Exercise requirements:
Gather all lines in the data that hold the string "moves".

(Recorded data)
········

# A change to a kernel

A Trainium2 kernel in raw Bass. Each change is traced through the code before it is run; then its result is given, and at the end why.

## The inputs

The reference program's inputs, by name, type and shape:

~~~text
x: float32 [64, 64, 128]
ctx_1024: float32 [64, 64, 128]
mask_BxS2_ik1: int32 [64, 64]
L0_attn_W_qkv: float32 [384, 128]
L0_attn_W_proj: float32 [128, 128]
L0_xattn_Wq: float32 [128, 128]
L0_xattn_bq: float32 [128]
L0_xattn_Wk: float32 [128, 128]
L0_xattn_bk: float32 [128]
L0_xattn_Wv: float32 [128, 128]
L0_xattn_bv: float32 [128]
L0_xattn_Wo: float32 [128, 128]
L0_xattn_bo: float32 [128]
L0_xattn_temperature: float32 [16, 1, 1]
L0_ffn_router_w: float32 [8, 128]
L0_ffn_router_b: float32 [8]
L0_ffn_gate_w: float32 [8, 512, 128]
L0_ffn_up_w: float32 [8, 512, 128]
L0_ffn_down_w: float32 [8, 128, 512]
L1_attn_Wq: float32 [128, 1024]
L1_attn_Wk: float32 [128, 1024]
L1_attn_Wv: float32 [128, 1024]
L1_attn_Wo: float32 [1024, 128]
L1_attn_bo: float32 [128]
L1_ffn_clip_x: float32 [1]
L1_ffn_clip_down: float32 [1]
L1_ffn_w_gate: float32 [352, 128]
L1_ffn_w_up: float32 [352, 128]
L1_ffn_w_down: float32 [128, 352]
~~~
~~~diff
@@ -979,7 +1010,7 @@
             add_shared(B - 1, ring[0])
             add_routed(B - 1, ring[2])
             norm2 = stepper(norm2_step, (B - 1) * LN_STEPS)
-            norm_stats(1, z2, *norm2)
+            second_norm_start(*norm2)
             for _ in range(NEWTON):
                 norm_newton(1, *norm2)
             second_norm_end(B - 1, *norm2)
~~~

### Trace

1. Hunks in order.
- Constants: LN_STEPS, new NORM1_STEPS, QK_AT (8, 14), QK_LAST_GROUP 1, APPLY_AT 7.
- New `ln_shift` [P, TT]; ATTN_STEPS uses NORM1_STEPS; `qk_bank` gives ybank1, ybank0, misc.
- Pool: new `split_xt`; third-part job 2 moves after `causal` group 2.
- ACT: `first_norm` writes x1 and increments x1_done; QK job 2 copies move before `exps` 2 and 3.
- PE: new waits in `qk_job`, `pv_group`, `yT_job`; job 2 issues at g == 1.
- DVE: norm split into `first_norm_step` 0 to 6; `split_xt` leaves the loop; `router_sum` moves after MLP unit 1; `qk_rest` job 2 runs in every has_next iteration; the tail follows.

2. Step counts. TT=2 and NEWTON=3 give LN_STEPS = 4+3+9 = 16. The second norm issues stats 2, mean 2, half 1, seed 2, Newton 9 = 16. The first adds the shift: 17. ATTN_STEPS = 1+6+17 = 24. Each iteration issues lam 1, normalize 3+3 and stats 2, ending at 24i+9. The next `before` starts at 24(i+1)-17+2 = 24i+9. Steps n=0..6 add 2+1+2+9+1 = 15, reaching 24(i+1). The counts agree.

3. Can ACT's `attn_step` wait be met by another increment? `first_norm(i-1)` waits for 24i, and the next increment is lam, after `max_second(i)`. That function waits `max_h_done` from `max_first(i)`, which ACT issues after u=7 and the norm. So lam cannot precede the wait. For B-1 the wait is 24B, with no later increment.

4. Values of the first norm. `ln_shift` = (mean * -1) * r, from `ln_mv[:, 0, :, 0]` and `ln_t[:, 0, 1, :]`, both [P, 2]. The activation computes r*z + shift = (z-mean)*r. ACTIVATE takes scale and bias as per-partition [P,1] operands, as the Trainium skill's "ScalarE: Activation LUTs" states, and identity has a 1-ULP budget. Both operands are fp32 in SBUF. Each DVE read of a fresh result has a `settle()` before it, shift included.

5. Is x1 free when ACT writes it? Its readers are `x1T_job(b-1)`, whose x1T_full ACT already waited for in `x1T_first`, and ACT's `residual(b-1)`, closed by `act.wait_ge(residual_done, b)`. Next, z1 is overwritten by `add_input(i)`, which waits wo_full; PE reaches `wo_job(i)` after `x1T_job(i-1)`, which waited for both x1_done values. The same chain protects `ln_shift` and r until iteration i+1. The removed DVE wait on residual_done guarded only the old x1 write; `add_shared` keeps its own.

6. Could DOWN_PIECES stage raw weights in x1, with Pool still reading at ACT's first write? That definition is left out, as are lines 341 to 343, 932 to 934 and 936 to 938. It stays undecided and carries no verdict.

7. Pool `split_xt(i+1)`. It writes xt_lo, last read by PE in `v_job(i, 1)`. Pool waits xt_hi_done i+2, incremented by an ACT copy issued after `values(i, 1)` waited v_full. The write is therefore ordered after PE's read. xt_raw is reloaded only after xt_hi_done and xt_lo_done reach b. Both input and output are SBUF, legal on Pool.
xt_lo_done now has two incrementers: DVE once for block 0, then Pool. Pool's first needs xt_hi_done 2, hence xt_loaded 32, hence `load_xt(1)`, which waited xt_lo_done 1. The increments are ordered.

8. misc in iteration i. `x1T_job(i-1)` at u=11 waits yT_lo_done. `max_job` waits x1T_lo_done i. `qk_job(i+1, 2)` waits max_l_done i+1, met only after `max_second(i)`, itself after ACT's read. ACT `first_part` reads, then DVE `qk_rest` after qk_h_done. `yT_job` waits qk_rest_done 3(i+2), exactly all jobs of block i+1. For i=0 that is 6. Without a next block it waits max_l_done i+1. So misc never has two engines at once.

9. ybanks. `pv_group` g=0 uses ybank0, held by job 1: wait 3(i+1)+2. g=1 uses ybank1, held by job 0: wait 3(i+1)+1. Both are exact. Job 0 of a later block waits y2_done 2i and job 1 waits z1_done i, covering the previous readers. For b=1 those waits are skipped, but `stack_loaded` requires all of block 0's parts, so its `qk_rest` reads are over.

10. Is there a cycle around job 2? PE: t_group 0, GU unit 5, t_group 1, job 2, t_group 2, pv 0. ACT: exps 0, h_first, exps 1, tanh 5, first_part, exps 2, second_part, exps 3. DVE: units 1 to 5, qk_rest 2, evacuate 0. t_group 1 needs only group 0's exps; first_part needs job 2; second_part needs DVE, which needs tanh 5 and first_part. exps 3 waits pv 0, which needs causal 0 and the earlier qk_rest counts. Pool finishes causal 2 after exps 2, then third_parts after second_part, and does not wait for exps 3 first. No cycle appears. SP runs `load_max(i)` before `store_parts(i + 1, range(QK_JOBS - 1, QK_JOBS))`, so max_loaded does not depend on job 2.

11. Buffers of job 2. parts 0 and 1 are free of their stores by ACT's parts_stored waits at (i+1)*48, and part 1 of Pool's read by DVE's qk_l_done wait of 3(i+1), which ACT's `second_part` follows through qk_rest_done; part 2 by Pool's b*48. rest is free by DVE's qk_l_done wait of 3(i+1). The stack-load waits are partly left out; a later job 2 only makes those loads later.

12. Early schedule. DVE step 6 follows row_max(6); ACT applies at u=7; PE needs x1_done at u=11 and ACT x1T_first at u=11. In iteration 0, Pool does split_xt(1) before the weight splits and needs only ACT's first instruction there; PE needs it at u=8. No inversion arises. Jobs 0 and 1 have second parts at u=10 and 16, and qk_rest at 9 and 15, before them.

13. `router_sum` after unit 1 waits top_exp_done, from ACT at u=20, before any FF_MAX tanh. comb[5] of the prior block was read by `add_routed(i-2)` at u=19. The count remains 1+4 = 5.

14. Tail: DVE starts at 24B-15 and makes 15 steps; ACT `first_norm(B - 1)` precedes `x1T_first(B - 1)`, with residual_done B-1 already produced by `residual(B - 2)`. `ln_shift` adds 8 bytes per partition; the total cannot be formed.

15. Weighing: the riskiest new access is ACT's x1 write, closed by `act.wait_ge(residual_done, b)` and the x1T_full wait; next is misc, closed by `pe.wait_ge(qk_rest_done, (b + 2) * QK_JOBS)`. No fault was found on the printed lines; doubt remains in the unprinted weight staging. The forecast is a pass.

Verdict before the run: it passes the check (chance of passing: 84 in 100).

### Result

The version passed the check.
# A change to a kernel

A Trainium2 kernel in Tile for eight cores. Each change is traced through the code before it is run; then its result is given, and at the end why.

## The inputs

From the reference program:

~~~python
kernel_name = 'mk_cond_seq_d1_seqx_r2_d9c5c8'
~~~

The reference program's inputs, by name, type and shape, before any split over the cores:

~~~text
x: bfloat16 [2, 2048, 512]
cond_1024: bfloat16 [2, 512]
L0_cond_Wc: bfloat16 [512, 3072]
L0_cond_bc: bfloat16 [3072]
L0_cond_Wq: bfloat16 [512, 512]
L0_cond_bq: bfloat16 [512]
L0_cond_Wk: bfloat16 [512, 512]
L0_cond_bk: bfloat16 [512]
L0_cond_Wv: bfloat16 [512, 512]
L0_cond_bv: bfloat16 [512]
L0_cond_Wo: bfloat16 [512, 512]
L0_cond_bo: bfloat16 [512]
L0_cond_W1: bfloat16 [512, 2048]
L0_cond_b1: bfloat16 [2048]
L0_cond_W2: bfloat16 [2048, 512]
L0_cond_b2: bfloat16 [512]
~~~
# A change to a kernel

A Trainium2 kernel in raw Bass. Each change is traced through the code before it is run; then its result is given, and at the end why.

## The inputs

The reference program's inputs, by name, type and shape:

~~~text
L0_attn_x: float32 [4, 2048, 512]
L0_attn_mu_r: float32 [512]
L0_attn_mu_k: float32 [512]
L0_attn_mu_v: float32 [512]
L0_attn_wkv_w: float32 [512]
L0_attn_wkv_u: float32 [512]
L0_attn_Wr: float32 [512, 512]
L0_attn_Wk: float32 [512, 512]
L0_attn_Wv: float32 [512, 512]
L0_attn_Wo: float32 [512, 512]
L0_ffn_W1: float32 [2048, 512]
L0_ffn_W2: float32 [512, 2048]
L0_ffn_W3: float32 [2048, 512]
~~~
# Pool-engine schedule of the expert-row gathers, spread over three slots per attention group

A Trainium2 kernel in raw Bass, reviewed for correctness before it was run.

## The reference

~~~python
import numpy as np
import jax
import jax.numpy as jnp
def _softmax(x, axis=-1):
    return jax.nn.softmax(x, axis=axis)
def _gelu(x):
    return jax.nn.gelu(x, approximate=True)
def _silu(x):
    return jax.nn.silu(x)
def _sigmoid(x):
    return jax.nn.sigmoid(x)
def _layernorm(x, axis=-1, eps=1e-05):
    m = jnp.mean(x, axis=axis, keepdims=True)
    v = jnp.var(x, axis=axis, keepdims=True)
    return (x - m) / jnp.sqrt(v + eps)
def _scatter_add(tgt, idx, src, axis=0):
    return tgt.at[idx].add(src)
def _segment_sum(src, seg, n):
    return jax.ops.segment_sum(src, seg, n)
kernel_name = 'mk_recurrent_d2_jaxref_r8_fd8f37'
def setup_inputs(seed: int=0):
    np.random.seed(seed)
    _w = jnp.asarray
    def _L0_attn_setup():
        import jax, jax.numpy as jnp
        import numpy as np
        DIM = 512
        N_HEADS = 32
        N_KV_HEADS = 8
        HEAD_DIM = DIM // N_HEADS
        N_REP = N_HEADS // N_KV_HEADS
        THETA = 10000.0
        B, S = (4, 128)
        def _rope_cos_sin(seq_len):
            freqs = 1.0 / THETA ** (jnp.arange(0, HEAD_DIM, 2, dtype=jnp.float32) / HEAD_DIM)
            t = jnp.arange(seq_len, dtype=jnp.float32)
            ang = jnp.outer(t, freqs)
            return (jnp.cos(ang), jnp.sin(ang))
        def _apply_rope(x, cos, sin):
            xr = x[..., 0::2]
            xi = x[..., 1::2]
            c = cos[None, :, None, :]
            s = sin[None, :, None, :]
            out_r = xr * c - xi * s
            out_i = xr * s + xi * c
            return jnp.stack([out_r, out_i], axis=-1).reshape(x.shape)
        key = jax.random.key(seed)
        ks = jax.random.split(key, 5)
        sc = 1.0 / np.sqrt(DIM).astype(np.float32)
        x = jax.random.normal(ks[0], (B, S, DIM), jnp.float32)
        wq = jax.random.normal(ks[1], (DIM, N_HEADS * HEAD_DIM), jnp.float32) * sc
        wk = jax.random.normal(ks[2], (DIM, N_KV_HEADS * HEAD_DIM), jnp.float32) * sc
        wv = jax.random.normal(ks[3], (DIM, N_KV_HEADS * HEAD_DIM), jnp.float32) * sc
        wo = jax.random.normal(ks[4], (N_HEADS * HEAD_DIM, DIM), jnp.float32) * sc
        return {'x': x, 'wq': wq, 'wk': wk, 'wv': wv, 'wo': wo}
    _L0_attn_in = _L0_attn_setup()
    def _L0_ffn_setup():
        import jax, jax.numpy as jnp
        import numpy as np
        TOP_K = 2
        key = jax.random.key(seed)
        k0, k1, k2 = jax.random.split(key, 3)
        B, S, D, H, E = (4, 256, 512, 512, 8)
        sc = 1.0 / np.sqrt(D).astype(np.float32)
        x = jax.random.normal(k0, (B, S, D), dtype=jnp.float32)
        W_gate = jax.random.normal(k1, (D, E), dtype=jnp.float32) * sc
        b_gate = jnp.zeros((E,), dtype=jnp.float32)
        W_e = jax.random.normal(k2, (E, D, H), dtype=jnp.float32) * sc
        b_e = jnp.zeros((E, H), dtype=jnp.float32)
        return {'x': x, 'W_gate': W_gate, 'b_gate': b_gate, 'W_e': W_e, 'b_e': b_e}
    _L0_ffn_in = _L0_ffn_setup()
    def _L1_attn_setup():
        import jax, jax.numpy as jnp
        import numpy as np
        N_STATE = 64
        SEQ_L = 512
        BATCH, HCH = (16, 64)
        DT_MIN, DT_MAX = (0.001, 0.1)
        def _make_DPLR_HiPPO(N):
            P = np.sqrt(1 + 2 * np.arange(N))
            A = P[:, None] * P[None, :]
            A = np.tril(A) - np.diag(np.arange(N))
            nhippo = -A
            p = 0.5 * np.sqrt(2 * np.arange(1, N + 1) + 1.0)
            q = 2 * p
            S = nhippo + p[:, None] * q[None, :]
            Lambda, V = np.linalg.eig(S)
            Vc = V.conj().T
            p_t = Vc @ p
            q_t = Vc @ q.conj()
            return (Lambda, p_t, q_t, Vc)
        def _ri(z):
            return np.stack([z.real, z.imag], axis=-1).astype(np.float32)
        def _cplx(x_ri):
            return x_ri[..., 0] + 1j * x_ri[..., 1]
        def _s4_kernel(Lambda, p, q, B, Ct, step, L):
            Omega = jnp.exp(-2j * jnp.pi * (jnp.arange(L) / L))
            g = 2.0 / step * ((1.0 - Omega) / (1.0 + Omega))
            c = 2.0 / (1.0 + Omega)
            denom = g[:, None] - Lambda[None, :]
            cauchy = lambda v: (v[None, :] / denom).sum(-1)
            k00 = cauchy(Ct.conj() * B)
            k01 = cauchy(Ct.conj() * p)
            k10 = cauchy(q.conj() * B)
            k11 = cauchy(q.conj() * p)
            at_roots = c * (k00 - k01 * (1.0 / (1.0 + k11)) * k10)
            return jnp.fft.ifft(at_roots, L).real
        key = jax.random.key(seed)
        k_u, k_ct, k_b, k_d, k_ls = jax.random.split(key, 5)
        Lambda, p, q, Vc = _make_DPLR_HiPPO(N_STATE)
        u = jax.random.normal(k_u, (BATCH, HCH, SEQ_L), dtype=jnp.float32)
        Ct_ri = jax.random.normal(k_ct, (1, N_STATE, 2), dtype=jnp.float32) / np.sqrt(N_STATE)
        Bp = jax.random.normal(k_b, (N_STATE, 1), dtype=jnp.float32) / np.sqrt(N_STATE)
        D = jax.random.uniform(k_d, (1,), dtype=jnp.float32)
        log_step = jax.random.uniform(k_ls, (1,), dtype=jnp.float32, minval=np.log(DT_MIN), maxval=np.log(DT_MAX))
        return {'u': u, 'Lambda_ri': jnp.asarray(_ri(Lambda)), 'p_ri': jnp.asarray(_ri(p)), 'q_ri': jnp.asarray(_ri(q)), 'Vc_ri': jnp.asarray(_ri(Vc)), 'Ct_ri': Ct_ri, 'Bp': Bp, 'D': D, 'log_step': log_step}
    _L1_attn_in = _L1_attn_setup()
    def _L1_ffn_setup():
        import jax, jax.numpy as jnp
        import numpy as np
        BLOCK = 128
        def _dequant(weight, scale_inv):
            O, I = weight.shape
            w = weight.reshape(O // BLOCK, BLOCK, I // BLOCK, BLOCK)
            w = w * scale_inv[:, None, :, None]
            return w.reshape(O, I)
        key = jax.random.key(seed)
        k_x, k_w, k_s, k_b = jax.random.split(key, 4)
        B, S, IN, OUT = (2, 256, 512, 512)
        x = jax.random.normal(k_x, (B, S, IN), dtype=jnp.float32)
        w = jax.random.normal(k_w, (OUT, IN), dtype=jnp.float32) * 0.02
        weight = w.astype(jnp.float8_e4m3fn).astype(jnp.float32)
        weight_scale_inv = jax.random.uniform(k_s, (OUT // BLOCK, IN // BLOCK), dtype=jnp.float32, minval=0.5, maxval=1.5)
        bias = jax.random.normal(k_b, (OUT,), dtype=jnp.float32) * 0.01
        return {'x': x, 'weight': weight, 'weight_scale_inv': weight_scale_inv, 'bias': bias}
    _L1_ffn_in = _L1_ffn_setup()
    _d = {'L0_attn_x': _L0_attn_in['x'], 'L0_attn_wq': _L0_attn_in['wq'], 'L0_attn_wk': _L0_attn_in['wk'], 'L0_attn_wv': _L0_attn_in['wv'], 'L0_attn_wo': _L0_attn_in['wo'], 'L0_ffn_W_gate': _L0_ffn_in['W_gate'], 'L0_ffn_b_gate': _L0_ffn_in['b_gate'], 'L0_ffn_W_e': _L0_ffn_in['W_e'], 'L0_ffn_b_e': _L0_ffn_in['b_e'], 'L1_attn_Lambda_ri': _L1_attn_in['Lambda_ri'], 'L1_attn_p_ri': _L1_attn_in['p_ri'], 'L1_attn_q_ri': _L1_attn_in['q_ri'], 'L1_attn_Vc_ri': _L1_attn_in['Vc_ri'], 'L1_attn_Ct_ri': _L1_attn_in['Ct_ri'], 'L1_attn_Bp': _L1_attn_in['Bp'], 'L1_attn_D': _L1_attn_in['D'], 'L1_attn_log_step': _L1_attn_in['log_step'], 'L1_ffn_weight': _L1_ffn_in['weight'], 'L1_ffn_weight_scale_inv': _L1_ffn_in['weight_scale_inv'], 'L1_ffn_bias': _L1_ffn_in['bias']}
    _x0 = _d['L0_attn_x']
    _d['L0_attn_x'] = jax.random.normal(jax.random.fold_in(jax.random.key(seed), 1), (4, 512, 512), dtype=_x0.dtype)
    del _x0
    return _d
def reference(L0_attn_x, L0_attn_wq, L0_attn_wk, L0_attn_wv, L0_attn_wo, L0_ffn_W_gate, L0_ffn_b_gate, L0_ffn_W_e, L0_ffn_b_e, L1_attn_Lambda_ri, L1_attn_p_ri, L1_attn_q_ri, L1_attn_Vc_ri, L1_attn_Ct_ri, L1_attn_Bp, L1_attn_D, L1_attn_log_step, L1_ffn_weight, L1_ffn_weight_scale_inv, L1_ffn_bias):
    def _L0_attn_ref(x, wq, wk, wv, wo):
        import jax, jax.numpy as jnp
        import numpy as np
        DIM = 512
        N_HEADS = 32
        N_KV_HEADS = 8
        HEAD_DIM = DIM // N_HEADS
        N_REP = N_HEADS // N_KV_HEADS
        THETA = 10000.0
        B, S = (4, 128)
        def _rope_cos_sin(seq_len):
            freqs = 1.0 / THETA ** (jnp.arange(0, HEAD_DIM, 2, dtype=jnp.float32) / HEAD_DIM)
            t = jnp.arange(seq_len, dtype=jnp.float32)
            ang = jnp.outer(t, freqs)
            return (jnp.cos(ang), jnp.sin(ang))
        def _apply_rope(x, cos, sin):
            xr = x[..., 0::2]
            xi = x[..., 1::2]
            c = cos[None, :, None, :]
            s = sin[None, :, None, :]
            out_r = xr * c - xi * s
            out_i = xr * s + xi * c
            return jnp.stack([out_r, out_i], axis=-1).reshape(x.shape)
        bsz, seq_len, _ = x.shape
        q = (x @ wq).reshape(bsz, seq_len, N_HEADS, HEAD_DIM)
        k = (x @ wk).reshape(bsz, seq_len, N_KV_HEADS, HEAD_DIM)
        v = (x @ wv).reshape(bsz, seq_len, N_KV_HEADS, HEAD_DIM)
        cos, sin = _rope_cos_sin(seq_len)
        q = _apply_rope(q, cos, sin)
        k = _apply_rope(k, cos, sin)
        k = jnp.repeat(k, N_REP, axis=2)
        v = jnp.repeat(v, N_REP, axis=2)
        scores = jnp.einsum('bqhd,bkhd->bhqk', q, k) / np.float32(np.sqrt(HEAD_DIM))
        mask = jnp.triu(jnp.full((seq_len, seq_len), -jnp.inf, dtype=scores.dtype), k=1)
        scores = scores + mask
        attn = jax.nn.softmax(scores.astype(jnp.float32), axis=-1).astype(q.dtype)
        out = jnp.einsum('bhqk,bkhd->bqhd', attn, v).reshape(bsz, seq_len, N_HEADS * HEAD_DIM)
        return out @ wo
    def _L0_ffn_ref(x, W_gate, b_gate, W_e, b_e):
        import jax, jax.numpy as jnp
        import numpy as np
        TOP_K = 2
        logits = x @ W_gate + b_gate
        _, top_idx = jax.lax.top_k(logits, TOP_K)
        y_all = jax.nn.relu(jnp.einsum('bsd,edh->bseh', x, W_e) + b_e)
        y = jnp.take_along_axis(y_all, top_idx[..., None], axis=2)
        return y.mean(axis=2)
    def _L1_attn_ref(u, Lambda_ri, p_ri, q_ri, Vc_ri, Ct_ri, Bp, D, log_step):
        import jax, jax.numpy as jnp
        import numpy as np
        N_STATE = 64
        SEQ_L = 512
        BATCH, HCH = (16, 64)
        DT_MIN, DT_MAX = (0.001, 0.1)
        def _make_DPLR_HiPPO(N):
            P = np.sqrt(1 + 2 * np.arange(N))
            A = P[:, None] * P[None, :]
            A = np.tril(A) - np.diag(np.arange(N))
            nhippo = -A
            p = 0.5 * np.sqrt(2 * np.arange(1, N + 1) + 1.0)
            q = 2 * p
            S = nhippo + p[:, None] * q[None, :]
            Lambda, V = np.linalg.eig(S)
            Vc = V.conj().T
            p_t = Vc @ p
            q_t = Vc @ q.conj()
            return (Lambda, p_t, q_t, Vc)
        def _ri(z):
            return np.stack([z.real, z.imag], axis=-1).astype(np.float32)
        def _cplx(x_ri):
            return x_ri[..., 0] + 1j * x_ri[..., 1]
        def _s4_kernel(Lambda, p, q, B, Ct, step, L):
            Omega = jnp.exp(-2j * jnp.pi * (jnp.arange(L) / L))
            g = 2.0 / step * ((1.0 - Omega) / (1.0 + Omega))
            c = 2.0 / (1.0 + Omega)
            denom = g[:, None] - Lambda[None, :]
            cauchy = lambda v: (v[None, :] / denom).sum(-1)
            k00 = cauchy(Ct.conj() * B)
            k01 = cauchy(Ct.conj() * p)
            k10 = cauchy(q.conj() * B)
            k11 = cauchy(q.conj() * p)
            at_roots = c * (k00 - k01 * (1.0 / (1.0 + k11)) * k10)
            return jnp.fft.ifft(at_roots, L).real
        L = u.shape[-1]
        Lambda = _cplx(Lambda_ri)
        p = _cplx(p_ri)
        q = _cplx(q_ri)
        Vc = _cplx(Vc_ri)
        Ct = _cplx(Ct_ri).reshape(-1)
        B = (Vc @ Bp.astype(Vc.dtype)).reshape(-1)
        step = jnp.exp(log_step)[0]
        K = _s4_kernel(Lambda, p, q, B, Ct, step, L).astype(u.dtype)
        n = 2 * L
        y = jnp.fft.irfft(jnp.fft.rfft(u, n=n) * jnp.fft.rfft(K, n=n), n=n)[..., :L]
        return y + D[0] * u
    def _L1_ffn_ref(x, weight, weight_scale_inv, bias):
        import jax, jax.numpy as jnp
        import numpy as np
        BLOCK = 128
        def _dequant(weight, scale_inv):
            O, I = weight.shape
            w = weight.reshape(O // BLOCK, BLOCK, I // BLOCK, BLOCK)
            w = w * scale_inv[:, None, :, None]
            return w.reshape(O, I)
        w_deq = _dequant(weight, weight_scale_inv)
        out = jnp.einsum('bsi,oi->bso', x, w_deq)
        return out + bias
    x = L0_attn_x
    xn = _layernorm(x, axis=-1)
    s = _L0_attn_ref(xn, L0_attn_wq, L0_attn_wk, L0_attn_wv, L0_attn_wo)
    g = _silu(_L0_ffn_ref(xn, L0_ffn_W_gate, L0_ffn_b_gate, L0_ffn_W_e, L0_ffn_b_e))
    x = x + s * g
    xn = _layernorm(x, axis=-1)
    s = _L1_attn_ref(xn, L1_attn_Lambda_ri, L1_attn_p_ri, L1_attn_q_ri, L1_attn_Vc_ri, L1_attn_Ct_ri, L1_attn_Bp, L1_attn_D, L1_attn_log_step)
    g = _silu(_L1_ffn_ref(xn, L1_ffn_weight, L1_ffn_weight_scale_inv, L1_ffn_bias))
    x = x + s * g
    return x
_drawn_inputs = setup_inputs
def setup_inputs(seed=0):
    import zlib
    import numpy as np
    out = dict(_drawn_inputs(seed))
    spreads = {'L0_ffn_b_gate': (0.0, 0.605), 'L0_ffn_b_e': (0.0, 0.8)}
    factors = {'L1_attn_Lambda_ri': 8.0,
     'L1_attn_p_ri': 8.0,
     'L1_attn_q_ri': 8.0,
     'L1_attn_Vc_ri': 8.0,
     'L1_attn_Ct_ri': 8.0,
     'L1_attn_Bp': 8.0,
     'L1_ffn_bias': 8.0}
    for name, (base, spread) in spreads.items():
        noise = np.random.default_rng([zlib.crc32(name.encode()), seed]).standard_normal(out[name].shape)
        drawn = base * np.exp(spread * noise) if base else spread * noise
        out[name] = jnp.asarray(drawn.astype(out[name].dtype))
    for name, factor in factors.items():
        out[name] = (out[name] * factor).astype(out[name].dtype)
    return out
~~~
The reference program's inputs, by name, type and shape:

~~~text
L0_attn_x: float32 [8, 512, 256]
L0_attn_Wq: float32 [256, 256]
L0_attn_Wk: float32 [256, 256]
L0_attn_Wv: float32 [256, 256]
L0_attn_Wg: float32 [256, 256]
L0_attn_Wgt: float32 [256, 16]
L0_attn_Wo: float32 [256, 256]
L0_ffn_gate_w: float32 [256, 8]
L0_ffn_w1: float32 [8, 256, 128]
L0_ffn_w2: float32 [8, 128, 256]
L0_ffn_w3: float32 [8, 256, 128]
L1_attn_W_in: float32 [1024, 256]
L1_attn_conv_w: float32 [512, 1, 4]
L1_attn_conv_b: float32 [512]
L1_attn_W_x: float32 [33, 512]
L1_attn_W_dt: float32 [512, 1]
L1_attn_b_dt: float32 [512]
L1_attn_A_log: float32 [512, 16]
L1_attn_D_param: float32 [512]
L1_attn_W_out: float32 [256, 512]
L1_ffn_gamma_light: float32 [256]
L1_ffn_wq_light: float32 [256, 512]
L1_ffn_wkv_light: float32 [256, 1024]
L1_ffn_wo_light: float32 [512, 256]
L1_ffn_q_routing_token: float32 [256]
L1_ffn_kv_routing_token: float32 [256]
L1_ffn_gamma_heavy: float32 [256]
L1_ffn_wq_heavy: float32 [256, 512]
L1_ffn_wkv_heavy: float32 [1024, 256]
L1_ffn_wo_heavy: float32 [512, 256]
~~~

········

Response to the task:
- Pool: new `split_xt`; third-part job 2 moves after `causal` group 2.
- DVE: norm split into `first_norm_step` 0 to 6; `split_xt` leaves the loop; `router_sum` moves after MLP unit 1; `qk_rest` job 2 runs in every has_next iteration; the tail follows.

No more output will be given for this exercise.